*** Supplied material Section Begins ***

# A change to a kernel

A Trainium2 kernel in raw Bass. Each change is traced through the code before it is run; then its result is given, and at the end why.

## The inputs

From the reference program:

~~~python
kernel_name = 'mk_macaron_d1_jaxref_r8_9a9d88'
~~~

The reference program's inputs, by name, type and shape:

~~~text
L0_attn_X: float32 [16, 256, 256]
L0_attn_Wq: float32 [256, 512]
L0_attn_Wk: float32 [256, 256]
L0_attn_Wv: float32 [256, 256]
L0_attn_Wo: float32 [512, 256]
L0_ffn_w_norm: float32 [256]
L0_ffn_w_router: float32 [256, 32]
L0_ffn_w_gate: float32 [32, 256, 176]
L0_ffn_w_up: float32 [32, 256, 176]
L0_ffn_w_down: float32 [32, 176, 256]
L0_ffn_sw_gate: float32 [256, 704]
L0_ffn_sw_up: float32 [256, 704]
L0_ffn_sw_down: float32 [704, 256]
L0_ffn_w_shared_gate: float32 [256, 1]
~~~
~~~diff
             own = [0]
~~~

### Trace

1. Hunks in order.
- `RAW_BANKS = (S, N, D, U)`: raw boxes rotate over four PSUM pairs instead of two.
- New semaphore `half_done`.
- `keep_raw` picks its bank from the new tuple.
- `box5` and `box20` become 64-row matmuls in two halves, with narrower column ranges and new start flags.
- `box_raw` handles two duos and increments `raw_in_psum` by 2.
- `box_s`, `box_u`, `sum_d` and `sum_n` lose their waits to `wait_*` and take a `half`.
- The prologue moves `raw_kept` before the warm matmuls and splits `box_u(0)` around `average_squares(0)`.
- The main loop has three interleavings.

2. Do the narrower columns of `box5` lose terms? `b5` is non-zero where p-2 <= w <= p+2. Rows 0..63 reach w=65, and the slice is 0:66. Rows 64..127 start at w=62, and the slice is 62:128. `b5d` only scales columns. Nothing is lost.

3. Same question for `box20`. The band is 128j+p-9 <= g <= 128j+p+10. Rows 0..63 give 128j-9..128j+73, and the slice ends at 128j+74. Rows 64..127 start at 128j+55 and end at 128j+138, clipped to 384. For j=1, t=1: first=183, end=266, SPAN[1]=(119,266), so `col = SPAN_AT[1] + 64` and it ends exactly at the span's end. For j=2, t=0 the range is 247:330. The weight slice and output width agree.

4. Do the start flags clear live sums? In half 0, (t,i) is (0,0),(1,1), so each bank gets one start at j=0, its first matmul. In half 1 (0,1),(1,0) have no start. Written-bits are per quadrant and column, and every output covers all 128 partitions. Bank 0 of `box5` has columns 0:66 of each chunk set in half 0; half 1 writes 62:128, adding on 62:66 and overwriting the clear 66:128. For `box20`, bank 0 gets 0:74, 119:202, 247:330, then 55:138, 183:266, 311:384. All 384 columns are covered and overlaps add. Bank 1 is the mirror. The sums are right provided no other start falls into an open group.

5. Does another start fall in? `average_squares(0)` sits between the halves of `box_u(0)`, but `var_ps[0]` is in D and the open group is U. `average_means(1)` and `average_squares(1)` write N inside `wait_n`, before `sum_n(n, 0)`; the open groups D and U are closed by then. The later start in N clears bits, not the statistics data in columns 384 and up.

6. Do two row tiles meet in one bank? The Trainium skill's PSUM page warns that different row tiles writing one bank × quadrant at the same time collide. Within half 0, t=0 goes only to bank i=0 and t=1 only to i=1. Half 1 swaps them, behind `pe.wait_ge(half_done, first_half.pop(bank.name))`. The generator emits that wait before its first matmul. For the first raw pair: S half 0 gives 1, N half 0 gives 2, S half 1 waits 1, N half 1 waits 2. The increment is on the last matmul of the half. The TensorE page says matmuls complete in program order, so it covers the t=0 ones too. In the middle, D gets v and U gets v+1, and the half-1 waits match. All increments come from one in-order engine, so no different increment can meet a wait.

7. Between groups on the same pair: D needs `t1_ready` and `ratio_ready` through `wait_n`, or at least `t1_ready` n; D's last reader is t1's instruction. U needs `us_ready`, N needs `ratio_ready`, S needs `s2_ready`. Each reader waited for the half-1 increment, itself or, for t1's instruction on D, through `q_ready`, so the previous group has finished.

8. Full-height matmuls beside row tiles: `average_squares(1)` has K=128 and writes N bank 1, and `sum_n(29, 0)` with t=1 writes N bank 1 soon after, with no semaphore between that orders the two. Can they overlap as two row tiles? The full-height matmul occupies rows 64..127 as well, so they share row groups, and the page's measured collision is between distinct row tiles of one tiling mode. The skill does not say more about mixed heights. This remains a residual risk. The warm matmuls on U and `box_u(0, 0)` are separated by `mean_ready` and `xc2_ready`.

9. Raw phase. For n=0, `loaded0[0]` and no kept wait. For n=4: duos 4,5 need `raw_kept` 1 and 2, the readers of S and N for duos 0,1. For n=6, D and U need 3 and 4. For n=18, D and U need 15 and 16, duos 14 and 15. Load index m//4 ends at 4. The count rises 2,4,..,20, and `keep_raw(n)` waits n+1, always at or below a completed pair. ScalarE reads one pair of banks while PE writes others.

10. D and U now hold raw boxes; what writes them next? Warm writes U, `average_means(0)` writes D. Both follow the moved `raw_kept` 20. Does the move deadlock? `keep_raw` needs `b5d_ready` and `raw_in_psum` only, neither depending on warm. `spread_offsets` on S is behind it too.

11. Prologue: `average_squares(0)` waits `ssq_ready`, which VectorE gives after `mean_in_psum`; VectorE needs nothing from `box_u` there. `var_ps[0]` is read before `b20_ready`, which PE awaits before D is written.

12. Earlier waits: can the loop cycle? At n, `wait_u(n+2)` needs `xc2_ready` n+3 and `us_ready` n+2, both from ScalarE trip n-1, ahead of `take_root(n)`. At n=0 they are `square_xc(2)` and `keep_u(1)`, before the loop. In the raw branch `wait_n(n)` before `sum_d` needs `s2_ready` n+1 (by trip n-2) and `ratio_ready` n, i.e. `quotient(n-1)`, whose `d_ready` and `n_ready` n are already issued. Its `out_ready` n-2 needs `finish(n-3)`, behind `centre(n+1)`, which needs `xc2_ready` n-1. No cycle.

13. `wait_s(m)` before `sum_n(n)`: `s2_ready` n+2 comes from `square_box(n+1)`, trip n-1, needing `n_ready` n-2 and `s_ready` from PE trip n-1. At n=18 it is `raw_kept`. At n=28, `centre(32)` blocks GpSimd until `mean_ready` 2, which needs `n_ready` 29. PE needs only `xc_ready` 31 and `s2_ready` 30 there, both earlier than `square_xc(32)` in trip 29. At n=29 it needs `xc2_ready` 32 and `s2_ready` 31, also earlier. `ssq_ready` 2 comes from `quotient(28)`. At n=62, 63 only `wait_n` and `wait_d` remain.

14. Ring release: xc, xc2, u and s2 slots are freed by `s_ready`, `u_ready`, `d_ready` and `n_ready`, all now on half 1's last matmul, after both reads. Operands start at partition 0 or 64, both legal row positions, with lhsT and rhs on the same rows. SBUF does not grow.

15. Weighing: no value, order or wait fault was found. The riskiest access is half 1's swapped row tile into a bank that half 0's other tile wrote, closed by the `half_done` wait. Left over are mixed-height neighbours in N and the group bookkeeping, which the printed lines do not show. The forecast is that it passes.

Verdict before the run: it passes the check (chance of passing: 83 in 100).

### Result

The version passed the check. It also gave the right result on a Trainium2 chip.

*** Supplied material Section Ends ***

Write down exactly the span of lines above from the one containing "3. Same question" to the one containing "5. Does another", both ends included.

| Solution for this task |
3. Same question for `box20`. The band is 128j+p-9 <= g <= 128j+p+10. Rows 0..63 give 128j-9..128j+73, and the slice ends at 128j+74. Rows 64..127 start at 128j+55 and end at 128j+138, clipped to 384. For j=1, t=1: first=183, end=266, SPAN[1]=(119,266), so `col = SPAN_AT[1] + 64` and it ends exactly at the span's end. For j=2, t=0 the range is 247:330. The weight slice and output width agree.

4. Do the start flags clear live sums? In half 0, (t,i) is (0,0),(1,1), so each bank gets one start at j=0, its first matmul. In half 1 (0,1),(1,0) have no start. Written-bits are per quadrant and column, and every output covers all 128 partitions. Bank 0 of `box5` has columns 0:66 of each chunk set in half 0; half 1 writes 62:128, adding on 62:66 and overwriting the clear 66:128. For `box20`, bank 0 gets 0:74, 119:202, 247:330, then 55:138, 183:266, 311:384. All 384 columns are covered and overlaps add. Bank 1 is the mirror. The sums are right provided no other start falls into an open group.

5. Does another start fall in? `average_squares(0)` sits between the halves of `box_u(0)`, but `var_ps[0]` is in D and the open group is U. `average_means(1)` and `average_squares(1)` write N inside `wait_n`, before `sum_n(n, 0)`; the open groups D and U are closed by then. The later start in N clears bits, not the statistics data in columns 384 and up.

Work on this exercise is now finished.